In un sistema comunicativo in cui, come nel caso considerato, mancano dei meccanismi di feedback, l’errore può propagarsi a tempo indefinito, moltiplicandosi come un virus, crescendo come una brutta carie, fino a intaccare zone vitali.
La verità è che proprio la comunicazione è ciò che non può essere delegato, ma andrebbe padroneggiato da tutti i membri dell’organizzazione nei suoi principi fondamentali, incorporando i meccanismi di feedback che permettono di trasformare l’errore in informazione.
L’ingresso nei “giochi linguistici” è il contrassegno dei circuiti delimitati dalle nostre idee, dalle città, dai paesi, dalle professioni, dalle nostre scelte e appartenenze, dalle nostre identità.
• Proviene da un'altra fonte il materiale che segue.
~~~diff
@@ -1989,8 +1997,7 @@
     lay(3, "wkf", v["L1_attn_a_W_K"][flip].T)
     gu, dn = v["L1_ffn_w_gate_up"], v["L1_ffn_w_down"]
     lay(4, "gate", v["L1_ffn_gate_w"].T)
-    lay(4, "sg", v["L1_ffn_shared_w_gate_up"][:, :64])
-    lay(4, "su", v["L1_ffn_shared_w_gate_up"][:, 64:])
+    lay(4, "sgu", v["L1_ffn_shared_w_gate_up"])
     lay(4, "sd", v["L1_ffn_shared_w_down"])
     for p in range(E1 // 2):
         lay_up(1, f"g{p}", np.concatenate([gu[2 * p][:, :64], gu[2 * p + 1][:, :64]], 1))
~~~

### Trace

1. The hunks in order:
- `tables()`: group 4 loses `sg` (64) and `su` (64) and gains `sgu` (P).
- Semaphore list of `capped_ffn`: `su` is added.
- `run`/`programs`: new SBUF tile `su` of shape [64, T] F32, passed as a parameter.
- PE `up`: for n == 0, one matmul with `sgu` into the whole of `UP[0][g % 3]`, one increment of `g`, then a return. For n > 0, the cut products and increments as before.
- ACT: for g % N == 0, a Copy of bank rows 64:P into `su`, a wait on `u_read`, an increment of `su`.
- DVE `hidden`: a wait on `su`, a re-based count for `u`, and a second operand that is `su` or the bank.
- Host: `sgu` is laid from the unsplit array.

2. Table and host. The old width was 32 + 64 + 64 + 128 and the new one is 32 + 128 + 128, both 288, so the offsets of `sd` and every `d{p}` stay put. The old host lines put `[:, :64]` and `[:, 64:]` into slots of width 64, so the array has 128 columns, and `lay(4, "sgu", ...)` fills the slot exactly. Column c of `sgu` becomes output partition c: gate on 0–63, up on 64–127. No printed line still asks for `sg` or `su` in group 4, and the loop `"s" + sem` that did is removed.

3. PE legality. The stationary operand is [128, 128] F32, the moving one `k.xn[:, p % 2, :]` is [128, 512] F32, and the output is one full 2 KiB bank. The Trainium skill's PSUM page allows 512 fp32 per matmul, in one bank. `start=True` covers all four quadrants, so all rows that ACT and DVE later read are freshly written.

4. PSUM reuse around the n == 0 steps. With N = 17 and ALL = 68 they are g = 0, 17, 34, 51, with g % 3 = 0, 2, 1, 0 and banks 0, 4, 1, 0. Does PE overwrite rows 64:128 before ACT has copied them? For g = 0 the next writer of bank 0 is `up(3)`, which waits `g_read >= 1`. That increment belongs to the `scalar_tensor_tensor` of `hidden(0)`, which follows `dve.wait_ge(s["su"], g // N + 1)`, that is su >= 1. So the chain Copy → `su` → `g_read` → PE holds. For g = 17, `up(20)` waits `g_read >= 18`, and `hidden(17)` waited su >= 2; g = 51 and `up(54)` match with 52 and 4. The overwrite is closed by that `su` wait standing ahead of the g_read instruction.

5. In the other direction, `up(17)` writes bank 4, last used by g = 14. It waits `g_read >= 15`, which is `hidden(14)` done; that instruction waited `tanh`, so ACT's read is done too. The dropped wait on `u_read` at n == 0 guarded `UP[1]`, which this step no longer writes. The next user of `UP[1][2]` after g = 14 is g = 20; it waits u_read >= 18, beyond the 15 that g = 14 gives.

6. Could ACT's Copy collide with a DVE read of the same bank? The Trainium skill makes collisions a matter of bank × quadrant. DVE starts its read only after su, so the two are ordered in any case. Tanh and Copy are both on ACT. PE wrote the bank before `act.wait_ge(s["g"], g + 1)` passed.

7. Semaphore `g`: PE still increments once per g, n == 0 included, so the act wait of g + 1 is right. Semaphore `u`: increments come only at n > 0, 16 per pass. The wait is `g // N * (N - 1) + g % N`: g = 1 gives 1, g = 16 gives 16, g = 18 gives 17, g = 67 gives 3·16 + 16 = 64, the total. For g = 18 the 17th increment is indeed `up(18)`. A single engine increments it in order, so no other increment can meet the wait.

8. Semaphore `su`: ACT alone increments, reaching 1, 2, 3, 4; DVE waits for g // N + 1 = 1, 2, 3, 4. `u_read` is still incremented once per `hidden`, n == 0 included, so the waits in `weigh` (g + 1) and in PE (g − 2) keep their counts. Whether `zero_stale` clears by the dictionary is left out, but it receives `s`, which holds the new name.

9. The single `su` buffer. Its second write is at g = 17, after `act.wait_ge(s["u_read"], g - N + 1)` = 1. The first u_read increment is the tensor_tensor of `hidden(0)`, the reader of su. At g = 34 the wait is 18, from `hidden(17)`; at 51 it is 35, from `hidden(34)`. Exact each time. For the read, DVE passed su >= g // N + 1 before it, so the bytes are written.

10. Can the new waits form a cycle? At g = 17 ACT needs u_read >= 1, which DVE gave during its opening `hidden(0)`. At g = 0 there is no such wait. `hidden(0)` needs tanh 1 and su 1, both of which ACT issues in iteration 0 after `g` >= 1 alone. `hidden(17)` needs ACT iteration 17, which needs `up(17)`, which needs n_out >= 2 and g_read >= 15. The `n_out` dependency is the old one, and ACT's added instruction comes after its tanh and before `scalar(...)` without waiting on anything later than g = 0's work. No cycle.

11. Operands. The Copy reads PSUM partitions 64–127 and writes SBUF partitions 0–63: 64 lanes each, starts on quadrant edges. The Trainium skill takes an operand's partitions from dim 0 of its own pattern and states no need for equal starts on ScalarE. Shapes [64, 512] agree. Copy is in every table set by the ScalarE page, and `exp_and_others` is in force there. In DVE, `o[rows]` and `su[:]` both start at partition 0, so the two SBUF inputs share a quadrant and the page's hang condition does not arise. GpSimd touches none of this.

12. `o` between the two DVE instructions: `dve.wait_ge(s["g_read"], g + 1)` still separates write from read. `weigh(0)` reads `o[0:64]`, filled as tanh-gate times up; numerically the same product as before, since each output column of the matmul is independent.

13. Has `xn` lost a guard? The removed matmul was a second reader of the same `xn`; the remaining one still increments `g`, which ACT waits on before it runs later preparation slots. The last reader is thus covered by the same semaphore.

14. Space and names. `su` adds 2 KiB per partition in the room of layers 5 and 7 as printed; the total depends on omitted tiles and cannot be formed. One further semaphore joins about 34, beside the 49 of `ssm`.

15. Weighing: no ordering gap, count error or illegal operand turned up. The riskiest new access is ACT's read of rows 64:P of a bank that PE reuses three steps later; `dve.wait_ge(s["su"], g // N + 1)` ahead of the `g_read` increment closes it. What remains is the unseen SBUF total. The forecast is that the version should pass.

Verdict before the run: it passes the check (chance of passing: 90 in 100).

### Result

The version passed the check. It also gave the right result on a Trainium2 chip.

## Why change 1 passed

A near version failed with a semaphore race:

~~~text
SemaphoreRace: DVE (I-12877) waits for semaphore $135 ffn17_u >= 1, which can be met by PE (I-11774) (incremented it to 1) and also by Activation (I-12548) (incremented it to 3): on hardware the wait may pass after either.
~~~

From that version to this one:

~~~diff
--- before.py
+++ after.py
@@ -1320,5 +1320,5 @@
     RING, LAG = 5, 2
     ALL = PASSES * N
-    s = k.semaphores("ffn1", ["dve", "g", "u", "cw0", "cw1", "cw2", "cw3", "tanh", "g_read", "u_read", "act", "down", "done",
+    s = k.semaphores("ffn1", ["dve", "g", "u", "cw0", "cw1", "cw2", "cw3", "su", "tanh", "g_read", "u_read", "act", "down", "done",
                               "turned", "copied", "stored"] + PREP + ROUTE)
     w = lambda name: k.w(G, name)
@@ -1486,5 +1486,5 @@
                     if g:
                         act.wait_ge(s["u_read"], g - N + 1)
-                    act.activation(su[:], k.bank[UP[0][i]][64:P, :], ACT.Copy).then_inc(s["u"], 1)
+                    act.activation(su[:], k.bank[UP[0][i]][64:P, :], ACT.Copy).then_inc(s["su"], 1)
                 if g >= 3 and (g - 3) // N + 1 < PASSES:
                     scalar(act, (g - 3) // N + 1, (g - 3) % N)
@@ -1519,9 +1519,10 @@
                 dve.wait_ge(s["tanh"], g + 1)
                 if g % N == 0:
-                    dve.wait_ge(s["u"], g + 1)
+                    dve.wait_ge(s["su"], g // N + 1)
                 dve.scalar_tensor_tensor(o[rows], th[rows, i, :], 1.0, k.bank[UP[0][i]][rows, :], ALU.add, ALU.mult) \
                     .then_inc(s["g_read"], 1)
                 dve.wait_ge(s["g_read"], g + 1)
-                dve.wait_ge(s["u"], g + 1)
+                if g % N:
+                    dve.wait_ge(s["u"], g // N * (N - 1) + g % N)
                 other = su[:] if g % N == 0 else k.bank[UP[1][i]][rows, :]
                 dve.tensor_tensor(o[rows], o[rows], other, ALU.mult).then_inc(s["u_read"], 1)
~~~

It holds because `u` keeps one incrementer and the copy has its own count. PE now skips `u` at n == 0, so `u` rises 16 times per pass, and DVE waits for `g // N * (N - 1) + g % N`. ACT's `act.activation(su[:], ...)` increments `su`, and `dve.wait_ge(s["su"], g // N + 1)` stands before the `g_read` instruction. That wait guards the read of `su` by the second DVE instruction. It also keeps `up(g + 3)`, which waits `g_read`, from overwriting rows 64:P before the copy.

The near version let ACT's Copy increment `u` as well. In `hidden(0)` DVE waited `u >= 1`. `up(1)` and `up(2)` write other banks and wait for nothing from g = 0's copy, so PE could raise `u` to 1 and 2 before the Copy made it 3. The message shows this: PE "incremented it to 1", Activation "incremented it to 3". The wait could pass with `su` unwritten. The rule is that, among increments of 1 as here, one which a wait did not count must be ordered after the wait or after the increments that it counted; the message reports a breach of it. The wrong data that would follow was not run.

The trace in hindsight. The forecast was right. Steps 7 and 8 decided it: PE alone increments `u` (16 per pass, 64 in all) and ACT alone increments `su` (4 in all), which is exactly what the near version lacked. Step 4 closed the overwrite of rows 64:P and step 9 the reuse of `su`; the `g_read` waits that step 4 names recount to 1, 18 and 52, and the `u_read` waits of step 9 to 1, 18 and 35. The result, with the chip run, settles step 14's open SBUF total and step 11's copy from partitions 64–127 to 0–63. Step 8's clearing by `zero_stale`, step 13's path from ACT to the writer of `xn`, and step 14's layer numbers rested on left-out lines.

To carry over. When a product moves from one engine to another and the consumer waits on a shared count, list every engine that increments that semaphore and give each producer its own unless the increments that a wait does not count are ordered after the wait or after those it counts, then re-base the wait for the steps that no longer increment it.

Non a caso l’apprendimento dei modi e dei linguaggi interni è il primo passo per entrare nella cultura di una certa professione o di una data azienda, secondo processi che sono stati studiati -si – in profondità, ma con un effetto collaterale: si è finito con il credere che essi siano rilevanti solo nelle prime fasi dell’inserimento lavorativo; invece, come consulenti-formatori, abbiamo esperienza continua di come siano propri questi problemi – caratterizzabili in termini di comunicazione – a creare perenni confitti, fraintendimenti (fino a qui tutto bene) e condurre infine non solo a errori nelle decisioni ma, in alcuni casi, persino al fallimento dei nessi e dei legami umani che sostanziano la realtà organizzativa, minacciandone la stessa esistenza.
Le organizzazioni dovrebbero dedicare più tempo e risorse a questi aspetti?
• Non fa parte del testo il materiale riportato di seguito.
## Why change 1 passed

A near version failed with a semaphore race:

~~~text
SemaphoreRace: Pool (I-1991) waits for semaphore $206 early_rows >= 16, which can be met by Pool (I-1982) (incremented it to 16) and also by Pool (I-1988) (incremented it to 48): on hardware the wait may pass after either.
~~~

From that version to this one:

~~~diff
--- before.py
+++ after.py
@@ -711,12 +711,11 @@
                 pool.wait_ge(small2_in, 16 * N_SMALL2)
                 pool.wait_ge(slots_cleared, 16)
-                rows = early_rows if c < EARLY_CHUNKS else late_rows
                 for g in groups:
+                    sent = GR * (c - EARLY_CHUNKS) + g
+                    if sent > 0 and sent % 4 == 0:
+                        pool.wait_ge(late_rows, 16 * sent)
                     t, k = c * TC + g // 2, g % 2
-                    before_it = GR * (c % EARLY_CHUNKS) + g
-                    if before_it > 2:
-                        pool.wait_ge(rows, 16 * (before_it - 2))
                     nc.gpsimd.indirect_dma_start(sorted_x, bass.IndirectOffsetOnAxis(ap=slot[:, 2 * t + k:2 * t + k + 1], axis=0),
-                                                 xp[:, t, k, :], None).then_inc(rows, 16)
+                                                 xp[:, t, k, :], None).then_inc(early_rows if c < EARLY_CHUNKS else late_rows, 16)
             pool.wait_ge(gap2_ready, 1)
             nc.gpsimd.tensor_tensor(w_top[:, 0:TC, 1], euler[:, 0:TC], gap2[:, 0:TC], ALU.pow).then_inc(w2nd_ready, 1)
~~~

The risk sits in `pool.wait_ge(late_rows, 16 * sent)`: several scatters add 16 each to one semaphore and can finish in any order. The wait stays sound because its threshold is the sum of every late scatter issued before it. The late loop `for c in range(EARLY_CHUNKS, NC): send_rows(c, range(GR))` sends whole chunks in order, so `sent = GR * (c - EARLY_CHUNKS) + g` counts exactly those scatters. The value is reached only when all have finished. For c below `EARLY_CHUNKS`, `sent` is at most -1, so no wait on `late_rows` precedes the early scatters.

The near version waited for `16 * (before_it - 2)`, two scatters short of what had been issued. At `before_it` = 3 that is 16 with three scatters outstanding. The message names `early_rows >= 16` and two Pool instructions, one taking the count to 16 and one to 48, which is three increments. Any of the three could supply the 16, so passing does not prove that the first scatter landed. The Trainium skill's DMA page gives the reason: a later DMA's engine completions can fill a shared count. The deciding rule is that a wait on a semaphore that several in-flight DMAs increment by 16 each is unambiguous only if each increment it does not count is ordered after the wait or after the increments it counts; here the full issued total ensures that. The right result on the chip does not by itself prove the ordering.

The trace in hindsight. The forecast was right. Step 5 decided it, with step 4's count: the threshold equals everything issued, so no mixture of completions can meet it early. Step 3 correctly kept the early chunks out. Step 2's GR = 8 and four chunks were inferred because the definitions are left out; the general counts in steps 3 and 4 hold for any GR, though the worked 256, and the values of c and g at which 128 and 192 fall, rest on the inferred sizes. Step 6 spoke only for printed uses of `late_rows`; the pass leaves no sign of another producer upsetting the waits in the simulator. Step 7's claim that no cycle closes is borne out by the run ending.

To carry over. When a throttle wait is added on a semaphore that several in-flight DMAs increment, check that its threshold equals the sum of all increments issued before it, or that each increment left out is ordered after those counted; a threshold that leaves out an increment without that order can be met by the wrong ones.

Tutti dicono di sì, ma – come sempre – non sono completamente d’accordo.
La domanda di aiuto da parte delle organizzazioni è sempre più “esterna” e de-responsabilizzata. Per me, che non ho mai smesso di essere uno psicoterapeuta oltre che un consulente strategico, assomiglia alla famiglia che porta il bambino in cura senza assumersi le responsabilità connesse al processo terapeutico: come avviene in psicoterapia, nella maggioranza dei casi il problema non è il bambino, ma la famiglia, e senza lavorare su questa non si riesce a risolvere i problemi che il bambino manifesta.
I clinici dovrebbero essere abituati a non colludere con questa domanda e a riuscire a condurre dolcemente la famiglia al cambiamento.
Mi sembra che questa consapevolezza – che già in campo clinico è ancora insufficiente – scarseggi anche nel campo della consulenza e della formazione aziendale, così come scarseggia la formazione di qualità sulla comunicazione.
Assistiamo pertanto ad un quadro anche peggiore: si investono soldi e tempo in consulenza-formazione ma non si lavora su ciò su cui si dovrebbe lavorare. Così, alla fine, nulla cambia, anzi: plus ça change, plus c’est la même chose.
Così, sempre più spesso, vediamo organizzazioni che crescono senza implementare quei processi necessari per salvaguardarle dagli errori nei quali – presto o tardi, ma certamente – incapperanno.
Ed a pensarci bene, siamo proprio sicuri che queste riflessioni valgano solo per il mondo delle organizzazioni? »
Questo articolo è basato su un’opera in preparazione di Francesco Zurlo.